-- Goal of the exercise --
The expected answer is every line from the material below that has the word "nothing".
---- Data records
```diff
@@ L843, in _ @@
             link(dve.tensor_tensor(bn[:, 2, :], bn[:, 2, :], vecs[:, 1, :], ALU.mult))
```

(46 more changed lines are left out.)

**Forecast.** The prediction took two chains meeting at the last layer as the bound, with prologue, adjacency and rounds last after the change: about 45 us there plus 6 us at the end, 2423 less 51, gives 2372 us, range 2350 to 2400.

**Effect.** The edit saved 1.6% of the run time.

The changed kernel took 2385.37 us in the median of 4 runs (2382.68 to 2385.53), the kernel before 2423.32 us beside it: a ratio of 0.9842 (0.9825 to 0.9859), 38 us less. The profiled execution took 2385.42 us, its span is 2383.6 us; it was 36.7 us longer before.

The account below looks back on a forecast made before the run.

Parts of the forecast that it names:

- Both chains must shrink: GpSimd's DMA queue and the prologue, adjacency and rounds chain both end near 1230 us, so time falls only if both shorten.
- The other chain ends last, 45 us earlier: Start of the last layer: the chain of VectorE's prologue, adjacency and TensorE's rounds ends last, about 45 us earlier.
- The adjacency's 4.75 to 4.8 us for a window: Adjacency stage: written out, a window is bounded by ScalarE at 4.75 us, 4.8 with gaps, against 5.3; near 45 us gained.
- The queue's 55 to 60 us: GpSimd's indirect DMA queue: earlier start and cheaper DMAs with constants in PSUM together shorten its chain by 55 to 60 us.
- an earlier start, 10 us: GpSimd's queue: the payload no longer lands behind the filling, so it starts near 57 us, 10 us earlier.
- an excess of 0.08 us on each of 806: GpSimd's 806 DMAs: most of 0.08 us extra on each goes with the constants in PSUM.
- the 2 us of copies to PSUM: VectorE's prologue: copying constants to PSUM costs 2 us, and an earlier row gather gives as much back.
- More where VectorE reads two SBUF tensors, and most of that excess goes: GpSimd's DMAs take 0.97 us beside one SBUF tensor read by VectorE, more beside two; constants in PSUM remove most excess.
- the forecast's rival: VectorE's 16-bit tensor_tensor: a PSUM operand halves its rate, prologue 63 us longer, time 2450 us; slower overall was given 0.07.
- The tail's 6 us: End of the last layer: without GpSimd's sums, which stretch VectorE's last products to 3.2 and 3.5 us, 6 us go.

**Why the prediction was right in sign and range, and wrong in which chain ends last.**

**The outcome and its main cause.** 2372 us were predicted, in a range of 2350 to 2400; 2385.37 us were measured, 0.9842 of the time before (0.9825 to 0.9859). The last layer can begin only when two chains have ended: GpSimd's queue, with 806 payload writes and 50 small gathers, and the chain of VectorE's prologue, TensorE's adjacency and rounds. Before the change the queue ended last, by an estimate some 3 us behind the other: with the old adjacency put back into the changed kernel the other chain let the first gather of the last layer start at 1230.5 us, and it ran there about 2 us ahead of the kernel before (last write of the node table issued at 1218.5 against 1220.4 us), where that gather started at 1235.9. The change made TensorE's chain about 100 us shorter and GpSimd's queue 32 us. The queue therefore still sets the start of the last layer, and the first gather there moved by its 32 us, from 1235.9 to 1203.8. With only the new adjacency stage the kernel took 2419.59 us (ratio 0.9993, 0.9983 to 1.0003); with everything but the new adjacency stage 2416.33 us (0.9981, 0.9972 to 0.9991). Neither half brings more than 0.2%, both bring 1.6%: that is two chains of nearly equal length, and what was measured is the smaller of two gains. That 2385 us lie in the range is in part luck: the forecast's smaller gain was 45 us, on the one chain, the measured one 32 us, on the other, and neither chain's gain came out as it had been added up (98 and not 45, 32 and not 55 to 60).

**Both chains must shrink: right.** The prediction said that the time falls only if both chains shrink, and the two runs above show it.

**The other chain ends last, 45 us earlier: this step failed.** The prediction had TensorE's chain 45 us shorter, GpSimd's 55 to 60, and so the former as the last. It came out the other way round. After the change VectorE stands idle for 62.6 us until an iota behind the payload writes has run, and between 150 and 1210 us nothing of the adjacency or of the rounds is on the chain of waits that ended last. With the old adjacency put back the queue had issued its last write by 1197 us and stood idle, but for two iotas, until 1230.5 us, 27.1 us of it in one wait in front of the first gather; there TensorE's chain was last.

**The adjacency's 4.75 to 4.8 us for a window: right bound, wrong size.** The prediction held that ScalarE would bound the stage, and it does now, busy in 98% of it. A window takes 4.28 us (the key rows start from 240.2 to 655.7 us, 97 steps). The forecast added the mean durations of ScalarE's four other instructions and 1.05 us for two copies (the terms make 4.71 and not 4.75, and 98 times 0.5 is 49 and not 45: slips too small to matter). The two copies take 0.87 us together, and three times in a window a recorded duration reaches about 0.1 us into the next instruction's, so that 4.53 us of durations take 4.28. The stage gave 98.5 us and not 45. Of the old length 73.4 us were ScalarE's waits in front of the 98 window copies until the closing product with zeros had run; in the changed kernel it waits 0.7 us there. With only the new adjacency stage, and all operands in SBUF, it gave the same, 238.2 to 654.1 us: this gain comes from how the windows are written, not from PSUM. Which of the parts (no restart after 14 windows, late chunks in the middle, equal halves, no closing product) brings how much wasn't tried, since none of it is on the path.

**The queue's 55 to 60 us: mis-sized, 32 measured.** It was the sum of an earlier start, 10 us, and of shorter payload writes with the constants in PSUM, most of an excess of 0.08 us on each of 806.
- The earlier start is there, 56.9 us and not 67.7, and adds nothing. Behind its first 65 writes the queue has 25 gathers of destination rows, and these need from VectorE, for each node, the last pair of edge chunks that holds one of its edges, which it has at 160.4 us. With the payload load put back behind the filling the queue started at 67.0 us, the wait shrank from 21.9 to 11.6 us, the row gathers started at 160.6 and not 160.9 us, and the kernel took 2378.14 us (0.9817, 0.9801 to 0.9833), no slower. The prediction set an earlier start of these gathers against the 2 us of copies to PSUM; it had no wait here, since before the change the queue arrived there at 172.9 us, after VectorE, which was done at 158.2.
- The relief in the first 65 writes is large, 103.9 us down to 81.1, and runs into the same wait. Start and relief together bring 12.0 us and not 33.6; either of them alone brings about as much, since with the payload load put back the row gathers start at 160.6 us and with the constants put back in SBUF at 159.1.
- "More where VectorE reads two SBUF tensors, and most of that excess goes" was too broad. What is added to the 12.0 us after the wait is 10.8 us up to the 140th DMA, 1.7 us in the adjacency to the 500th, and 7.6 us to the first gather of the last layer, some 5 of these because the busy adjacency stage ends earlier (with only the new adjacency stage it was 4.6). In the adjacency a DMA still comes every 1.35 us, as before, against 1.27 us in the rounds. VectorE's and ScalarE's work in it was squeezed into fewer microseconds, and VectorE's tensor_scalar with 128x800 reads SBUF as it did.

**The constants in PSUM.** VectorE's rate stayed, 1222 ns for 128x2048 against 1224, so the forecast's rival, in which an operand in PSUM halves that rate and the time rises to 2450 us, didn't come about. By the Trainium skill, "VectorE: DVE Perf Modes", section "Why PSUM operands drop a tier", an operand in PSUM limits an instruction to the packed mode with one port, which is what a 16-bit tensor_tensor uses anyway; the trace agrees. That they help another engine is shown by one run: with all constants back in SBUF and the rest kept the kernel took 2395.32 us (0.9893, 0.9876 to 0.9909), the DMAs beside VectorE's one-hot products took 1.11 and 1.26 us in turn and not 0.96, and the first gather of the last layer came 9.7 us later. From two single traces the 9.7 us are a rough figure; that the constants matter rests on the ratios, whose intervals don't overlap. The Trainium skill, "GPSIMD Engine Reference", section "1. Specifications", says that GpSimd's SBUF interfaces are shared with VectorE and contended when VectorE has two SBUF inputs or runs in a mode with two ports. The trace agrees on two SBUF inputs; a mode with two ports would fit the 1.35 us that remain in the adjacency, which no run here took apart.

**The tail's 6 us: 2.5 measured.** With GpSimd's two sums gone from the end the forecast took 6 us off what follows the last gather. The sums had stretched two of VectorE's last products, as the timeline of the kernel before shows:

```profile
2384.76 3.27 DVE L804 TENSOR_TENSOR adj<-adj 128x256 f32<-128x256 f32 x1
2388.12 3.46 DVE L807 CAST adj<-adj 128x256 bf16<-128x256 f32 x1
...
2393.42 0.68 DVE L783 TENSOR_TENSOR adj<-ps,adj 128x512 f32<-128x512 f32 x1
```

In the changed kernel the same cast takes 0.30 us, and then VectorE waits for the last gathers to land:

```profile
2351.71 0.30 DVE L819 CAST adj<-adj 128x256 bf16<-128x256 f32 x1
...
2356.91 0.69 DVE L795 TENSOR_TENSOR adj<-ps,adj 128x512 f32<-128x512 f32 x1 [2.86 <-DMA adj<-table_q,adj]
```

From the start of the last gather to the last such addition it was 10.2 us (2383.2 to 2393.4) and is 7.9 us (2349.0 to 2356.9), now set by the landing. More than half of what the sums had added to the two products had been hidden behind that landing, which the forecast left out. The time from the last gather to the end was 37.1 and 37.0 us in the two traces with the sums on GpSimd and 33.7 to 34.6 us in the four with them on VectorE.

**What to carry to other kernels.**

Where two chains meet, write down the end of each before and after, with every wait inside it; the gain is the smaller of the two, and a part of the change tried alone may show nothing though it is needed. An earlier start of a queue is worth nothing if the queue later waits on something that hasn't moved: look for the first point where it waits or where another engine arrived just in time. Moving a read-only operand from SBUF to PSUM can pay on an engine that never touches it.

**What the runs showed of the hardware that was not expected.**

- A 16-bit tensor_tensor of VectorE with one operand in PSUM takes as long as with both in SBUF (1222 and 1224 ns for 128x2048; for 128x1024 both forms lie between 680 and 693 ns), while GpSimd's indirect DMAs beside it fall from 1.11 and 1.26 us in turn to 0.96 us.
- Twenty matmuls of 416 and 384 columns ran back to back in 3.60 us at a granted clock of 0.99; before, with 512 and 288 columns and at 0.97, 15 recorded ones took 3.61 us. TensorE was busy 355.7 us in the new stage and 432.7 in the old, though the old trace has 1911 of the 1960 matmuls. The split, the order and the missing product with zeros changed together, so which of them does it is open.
--------
-- Answer space --
**The other chain ends last, 45 us earlier: this step failed.** The prediction had TensorE's chain 45 us shorter, GpSimd's 55 to 60, and so the former as the last. It came out the other way round. After the change VectorE stands idle for 62.6 us until an iota behind the payload writes has run, and between 150 and 1210 us nothing of the adjacency or of the rounds is on the chain of waits that ended last. With the old adjacency put back the queue had issued its last write by 1197 us and stood idle, but for two iotas, until 1230.5 us, 27.1 us of it in one wait in front of the first gather; there TensorE's chain was last.
- The earlier start is there, 56.9 us and not 67.7, and adds nothing. Behind its first 65 writes the queue has 25 gathers of destination rows, and these need from VectorE, for each node, the last pair of edge chunks that holds one of its edges, which it has at 160.4 us. With the payload load put back behind the filling the queue started at 67.0 us, the wait shrank from 21.9 to 11.6 us, the row gathers started at 160.6 and not 160.9 us, and the kernel took 2378.14 us (0.9817, 0.9801 to 0.9833), no slower. The prediction set an earlier start of these gathers against the 2 us of copies to PSUM; it had no wait here, since before the change the queue arrived there at 172.9 us, after VectorE, which was done at 158.2.
Where two chains meet, write down the end of each before and after, with every wait inside it; the gain is the smaller of the two, and a part of the change tried alone may show nothing though it is needed. An earlier start of a queue is worth nothing if the queue later waits on something that hasn't moved: look for the first point where it waits or where another engine arrived just in time. Moving a read-only operand from SBUF to PSUM can pay on an engine that never touches it.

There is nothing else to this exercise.